Todays alien joke...

Two aliens landed in the Arizona desert near a gas station that was closed for the night. They approached one of the gas pumps and the younger alien addressed it saying, 'Greetings, Earthling. We come in peace. Take us to your leader.'

...The gas pump, of course, didn't respond. 
 

The younger alien became angry at the lack of response. 
 

The older alien said, 'I'd calm down if I were you.' 
 

The younger alien ignored the warning and repeated his greeting. Again, there was no response. 
 

Annoyed by what he perceived to be the pump's haughty attitude, he drew his ray gun and said impatiently, 'Greetings, Earthling. We come in peace. Do not ignore us this way! Take us to your leader or I will fire!' 
 

The older alien again warned his comrade saying, 'You probably don't want to do that!

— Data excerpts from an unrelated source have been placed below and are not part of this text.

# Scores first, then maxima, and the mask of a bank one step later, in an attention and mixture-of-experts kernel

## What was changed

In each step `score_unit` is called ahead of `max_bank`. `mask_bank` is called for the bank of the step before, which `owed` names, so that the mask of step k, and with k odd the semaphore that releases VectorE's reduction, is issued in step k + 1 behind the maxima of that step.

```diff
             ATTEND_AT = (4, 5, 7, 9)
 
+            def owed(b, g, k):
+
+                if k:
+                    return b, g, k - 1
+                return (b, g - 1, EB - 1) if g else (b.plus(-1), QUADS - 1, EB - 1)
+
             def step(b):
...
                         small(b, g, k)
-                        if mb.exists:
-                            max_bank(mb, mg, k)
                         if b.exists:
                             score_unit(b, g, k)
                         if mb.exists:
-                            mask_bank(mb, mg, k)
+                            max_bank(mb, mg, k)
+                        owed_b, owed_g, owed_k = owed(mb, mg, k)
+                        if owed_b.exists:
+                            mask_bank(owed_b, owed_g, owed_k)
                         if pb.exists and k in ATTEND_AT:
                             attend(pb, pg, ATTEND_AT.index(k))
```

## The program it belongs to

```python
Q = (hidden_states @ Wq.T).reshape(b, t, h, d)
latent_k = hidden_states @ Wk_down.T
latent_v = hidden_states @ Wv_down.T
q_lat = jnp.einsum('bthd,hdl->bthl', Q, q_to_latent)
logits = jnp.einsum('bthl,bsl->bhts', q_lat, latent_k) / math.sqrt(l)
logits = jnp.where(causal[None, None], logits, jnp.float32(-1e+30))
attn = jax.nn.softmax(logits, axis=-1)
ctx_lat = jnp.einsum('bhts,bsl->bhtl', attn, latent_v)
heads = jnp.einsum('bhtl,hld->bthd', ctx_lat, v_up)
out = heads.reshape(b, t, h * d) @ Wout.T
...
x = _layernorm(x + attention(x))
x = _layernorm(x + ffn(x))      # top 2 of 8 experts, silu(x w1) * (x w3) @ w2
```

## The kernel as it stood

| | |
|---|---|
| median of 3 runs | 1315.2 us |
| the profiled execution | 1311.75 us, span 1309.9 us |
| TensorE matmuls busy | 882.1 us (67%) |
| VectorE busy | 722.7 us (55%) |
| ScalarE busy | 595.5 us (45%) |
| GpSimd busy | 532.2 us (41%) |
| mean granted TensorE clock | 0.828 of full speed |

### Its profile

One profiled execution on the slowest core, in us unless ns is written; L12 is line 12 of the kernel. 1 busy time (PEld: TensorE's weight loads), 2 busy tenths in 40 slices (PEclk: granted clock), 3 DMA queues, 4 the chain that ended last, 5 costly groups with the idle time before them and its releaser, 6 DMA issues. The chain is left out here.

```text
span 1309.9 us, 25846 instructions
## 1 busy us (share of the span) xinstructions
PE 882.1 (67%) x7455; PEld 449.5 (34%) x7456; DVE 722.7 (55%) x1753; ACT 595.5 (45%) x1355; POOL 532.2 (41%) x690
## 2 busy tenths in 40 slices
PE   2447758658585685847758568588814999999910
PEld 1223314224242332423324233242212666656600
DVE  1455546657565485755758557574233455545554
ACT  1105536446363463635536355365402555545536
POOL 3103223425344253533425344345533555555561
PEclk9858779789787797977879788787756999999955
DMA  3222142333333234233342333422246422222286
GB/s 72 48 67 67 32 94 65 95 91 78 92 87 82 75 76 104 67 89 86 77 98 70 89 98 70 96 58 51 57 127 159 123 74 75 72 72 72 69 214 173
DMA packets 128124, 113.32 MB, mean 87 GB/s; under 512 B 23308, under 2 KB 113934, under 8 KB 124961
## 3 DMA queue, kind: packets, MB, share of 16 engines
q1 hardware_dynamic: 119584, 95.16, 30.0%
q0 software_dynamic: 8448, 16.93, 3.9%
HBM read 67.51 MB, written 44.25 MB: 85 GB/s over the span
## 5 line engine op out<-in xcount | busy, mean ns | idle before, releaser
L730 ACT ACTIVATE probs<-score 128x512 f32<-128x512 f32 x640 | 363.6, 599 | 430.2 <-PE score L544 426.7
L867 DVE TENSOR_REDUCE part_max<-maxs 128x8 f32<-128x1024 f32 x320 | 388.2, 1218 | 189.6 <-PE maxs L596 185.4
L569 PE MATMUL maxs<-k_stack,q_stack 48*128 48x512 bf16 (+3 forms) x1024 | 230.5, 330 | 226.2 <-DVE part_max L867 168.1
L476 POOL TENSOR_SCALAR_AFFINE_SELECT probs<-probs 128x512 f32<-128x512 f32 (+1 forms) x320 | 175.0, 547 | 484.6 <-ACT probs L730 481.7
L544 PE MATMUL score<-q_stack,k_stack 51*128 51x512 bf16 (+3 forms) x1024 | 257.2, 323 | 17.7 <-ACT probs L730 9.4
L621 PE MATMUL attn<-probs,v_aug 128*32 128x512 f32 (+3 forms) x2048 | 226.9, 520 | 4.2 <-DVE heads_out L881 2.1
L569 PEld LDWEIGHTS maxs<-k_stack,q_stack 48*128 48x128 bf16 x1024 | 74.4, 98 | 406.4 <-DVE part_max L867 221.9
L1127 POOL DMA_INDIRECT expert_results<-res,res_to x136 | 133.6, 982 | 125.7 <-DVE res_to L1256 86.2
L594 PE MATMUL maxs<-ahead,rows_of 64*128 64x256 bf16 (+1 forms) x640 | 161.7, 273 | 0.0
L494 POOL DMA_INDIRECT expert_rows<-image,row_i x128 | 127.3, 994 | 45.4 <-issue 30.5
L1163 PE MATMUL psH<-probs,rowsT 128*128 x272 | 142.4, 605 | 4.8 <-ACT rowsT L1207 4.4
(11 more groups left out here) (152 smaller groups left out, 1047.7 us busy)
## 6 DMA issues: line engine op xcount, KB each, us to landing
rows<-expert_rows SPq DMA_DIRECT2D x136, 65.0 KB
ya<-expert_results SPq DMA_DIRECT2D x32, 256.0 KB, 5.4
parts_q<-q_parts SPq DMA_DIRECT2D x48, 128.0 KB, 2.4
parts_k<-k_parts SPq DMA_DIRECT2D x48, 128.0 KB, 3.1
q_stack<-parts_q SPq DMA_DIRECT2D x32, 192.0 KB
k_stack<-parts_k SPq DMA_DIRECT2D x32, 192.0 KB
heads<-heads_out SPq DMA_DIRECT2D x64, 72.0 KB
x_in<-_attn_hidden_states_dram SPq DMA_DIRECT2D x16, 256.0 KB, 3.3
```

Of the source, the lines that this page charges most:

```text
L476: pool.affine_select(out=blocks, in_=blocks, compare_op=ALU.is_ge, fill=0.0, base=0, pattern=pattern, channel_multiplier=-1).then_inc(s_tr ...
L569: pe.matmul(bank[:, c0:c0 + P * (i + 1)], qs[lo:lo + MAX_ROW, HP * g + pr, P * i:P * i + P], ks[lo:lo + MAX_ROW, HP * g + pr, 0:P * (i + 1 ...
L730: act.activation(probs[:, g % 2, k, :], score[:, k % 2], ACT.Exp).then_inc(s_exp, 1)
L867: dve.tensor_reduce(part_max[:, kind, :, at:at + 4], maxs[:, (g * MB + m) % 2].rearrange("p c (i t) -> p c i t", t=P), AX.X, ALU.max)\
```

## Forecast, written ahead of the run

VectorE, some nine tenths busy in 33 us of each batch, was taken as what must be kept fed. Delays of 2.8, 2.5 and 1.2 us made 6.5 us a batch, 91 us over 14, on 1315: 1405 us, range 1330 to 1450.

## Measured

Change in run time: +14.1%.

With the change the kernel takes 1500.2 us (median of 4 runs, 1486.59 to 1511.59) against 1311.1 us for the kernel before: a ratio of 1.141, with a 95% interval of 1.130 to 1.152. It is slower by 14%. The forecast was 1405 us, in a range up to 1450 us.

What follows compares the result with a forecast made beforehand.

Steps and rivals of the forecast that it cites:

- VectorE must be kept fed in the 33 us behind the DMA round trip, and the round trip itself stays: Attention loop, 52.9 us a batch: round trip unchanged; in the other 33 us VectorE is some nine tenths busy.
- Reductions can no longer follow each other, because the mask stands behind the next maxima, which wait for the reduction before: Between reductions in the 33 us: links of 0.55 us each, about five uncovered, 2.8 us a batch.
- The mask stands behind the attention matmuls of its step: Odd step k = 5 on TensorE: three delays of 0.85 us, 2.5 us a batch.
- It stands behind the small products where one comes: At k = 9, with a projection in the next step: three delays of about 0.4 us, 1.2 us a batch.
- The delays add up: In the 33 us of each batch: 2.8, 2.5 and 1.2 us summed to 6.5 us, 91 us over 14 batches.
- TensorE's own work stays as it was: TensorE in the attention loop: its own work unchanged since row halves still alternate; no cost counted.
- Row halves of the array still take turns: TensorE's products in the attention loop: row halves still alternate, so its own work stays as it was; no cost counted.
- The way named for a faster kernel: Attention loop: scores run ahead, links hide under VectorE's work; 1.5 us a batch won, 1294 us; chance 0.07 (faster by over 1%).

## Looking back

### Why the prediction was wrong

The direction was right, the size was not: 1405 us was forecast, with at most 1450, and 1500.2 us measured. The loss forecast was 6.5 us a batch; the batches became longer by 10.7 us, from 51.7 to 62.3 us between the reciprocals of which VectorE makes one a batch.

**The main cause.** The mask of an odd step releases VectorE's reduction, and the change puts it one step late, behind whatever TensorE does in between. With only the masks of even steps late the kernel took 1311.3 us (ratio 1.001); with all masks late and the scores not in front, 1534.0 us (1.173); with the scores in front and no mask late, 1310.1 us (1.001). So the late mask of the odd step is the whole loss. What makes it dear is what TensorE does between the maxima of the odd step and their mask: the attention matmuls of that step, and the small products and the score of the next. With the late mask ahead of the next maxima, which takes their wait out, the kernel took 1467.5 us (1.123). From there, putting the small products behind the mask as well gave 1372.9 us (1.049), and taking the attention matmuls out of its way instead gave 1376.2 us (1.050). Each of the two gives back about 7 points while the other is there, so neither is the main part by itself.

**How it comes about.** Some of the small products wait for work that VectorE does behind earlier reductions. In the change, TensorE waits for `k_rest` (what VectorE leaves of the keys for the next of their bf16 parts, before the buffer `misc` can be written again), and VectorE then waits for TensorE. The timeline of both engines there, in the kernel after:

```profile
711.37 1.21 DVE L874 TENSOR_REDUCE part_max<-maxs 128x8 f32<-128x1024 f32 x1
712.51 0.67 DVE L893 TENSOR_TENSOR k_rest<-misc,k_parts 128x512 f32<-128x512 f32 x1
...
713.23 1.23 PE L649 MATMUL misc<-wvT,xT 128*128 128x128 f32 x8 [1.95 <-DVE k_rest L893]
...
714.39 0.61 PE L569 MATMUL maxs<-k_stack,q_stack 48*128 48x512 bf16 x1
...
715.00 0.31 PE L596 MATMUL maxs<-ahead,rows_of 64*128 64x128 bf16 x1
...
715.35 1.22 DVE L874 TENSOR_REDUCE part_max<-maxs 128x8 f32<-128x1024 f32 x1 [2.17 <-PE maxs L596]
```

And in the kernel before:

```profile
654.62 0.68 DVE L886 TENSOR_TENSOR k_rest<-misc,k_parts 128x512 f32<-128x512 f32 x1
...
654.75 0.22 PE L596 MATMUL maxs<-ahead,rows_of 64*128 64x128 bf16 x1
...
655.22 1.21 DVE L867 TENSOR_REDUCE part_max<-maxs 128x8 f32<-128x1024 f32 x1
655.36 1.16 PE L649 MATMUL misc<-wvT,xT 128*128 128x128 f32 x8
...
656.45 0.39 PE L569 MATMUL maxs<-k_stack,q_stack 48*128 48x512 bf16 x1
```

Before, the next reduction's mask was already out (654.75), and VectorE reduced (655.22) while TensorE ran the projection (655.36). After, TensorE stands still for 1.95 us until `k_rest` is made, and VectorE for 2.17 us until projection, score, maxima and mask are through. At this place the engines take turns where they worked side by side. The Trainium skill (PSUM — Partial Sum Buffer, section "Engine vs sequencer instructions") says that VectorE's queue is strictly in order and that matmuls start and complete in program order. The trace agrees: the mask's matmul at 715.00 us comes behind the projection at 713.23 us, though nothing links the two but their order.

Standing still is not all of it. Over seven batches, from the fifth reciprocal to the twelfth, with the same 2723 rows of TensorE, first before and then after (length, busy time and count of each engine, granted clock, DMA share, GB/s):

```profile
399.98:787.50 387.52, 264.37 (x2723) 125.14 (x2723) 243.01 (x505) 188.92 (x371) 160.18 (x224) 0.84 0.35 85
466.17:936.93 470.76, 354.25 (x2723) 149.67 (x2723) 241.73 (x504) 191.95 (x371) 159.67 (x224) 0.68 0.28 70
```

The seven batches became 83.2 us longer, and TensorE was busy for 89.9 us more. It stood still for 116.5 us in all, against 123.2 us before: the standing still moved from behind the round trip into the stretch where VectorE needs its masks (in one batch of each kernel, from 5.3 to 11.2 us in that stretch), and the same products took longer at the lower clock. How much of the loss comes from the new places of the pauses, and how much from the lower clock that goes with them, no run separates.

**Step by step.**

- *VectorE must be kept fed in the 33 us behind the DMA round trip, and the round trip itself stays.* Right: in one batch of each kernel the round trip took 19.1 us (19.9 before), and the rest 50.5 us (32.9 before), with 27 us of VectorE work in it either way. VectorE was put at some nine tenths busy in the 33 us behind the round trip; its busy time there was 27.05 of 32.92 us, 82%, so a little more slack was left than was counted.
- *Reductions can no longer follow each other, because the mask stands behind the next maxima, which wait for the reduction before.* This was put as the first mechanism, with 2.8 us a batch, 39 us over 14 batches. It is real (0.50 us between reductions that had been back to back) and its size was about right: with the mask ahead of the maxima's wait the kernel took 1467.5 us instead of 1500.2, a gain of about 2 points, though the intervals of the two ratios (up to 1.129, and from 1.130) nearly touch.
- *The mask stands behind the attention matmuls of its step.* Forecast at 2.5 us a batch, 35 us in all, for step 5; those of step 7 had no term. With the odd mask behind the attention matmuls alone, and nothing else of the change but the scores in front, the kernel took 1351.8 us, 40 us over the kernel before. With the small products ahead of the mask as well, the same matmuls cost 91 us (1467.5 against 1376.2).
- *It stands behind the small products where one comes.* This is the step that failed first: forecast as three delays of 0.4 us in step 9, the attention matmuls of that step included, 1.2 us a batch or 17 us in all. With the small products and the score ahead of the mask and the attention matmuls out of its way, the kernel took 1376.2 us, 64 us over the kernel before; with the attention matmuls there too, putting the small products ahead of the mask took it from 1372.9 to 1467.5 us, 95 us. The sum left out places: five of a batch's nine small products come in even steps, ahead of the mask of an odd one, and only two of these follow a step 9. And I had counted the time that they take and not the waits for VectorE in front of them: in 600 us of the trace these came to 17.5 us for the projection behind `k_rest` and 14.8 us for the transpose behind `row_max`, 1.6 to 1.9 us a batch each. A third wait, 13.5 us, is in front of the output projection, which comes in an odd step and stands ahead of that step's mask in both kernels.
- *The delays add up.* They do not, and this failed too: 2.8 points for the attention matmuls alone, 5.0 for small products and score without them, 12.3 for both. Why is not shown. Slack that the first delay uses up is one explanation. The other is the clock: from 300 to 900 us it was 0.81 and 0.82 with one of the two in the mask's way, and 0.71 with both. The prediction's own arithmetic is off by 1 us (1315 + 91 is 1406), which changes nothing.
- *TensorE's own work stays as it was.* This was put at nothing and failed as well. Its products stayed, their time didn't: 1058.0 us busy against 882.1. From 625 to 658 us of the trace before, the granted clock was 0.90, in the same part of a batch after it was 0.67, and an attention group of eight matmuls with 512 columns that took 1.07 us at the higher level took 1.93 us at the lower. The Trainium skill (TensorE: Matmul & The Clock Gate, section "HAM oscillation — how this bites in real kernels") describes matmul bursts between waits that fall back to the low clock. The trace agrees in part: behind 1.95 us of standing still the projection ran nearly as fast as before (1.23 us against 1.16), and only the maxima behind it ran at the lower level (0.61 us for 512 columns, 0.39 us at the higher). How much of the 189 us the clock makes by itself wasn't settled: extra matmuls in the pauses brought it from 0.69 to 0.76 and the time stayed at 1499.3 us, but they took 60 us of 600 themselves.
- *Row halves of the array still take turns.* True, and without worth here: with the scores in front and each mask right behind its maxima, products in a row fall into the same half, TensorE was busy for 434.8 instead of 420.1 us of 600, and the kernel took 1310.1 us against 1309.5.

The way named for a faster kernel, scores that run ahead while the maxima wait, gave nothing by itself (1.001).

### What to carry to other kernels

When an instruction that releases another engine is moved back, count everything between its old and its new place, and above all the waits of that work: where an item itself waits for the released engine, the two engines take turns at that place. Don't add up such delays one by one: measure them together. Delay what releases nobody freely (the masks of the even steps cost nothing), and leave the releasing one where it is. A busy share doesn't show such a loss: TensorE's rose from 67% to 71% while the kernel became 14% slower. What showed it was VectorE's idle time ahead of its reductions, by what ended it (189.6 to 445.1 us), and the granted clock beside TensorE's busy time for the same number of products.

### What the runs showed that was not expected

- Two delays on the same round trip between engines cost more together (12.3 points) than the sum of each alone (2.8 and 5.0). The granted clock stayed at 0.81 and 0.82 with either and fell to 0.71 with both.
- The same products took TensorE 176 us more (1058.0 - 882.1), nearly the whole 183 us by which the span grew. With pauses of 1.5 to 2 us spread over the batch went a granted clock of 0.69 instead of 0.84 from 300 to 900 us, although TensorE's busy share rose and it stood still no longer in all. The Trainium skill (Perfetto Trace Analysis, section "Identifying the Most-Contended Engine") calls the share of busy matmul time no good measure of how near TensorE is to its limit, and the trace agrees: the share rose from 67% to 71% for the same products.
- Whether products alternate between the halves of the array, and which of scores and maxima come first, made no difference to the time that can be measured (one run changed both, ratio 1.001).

I really don't think you should make him mad.' 
 

'Rubbish,' replied the cocky, young alien. He aimed his weapon at the pump and opened fire. There was a huge explosion. A massive fireball roared towards them and blew the younger alien off his feet and deposited him a burnt, smoking mess about 200 yards away in a cactus patch. 
 

Half an hour passed. When he finally regained consciousness, he 
 
refocused his three eyes, straightened his bent antenna, and looked dazedly at the older, wiser alien who was standing over him shaking his big, green head.

'What a ferocious creature!' exclaimed the young, fried alien. 'He damn near killed me! How did you know he was so dangerous?' 
 

The older alien leaned over, placed a friendly feeler on his crispy friend and replied, 'If there's one thing I've learned during my intergalactic travels, you don't want to mess with a guy who can wrap his penis around himself twice and then stick it in his ear.'
 














Todays Australian joke

An elderly man in Queensland had owned a large property for several years.  He had a dam in one of the lower paddocks where he had planted mango and avocado trees.  The dam had been fixed up for swimming when it was built and he also had some picnic tables placed there in the shade of the fruit trees.

One evening the old farmer decided to go down to the dam to look it over, as he hadn't been there for a while.  He
   grabbed a ten litre bucket to bring back some fruit.

As he neared the dam, he heard voices shouting and laughing with glee.  As he came closer he saw it was a bunch of young women skinny-dipping in his dam.  He made the women aware of his presence and they all went to the deep end.

One of the women shouted to him, 'We're not coming out until you leave!'

The old man frowned, 'I didn't come down here to watch you ladies swim naked or make you get out of the dam naked.'

Holding the bucket up he said, 'I'm here to feed the crocodile.'




Moral: Old men may walk slow, but they can still think fast.